The tool currently includes several hardcoded parameters: NLCD land use values, hydrologic soil groups, and curve numbers. These hard-coded parameters decrease the versatility of the script, limiting inputs to those only with the proper classification system. Another limitation is the amount of preprocessing required for the input layers. Shapefiles require a spatial projection with a linear unit of meters. Otherwise, the population distribution grid, which is calculated for meters, would be inaccurate. Also, the census shapefile requires specific attributes: Population field and household field, which contain the population and number of households per census block, respectively. Lastly, the soil shapefile (input for the potential E. coli load module for OWTS) requires the drainfield limitation class field in the attribute table. Future development of pySELECT will focus on increasing user flexibility by removing hard-coded values and broadening the types of allowable input.

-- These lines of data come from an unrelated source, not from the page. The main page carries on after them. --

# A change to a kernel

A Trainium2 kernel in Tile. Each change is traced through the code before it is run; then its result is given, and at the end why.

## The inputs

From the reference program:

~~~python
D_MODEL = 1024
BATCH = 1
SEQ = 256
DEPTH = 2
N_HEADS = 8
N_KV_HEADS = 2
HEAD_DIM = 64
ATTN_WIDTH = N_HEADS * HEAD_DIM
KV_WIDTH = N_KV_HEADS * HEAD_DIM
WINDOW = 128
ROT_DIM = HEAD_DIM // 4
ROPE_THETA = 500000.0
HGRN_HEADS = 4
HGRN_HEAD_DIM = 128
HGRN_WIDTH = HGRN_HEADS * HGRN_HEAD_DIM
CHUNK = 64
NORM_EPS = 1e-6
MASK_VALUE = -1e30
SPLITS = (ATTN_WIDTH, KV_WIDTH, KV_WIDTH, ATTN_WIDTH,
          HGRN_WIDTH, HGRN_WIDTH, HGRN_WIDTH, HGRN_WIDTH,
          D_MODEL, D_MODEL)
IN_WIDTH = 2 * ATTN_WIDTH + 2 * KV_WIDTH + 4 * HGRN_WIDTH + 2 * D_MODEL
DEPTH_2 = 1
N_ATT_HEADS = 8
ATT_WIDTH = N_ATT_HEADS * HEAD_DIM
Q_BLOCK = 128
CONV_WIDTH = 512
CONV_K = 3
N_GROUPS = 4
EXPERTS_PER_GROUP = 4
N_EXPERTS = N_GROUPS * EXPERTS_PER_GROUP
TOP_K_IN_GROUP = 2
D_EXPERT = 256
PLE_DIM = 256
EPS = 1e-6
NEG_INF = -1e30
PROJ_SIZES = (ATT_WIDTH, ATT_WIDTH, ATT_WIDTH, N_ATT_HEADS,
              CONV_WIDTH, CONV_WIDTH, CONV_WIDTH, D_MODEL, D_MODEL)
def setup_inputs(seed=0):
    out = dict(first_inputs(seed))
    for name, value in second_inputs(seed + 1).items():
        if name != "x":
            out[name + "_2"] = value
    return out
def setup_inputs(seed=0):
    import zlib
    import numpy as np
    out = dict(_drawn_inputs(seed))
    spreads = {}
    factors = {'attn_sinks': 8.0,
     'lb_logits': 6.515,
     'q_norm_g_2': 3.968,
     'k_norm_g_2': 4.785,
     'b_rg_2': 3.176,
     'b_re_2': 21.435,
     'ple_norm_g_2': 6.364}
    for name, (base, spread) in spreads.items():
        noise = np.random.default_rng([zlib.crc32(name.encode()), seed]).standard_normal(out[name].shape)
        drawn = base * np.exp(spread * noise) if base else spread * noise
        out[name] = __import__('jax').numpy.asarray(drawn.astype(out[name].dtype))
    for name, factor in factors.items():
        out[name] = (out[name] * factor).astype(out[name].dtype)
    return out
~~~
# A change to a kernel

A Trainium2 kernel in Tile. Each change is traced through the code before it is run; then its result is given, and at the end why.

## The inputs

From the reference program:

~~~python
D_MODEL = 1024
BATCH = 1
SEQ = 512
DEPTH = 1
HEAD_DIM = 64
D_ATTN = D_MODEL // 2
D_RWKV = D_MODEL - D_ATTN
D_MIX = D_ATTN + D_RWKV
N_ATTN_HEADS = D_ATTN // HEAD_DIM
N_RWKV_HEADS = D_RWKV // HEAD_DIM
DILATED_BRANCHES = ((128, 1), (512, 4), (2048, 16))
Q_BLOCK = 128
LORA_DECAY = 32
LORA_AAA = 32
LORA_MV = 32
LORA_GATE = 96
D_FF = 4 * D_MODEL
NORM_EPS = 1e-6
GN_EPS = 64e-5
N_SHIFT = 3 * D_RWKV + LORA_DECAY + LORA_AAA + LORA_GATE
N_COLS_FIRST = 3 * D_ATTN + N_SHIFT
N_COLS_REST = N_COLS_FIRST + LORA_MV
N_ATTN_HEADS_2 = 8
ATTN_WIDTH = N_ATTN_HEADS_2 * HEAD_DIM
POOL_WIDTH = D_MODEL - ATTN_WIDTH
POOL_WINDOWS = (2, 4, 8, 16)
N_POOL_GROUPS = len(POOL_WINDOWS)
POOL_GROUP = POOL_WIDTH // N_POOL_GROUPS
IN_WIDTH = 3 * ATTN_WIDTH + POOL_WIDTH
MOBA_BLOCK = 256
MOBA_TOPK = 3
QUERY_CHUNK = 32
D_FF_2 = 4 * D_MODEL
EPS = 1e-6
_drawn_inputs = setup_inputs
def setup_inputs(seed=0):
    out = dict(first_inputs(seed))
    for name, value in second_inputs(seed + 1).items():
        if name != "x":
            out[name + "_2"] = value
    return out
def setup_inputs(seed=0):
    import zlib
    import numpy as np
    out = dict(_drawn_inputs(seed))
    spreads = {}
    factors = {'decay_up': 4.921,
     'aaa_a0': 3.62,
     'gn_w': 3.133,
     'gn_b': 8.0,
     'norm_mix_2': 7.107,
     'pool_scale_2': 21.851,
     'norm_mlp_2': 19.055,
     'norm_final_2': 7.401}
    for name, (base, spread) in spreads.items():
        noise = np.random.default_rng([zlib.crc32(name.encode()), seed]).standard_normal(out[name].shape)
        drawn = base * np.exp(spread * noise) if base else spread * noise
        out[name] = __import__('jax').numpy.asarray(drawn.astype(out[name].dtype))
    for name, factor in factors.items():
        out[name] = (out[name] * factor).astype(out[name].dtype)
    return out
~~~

As a simple tool, pySELECT does not simulate the complex processes typically used in watershed bacterial models. The tool was design with ease of use as a priority. Therefore, E. coli growth and die-off are not accounted for in pySELECT. In-stream bacteria concentrations are spatially and temporally variable, which contributes to the difficulty in modeling bacteria [3,5]. However, pySELECT results provide a snapshot of potential E. coli loads [9].

5. Conclusions

To include pollutant connectivity and better estimations of domestic source contributions, an updated version of SELECT, pySELECT, was programmed in Python. Updates included a graphical user interface and four modules: Potential E. coli load modules for dogs and OWTS, a rainfall runoff (USDA-NRCS curve number) module, and an E. coli transport module. The pySELECT results from the potential E. coli load modules for dogs and OWTS were verified with manual calculations for the Lavon Lake watershed case study. The curve number and E. coli transport modules simulate the transport of potential E. coli loads from dog and OWTS sources. Versatile and easy to use, pySELECT can be applied to almost any area of interest in the United States with publicly available input data layers. Watershed managers can use pySELECT to focus best management practices on the specific areas and fecal sources that contribute fecal contamination into a waterbody.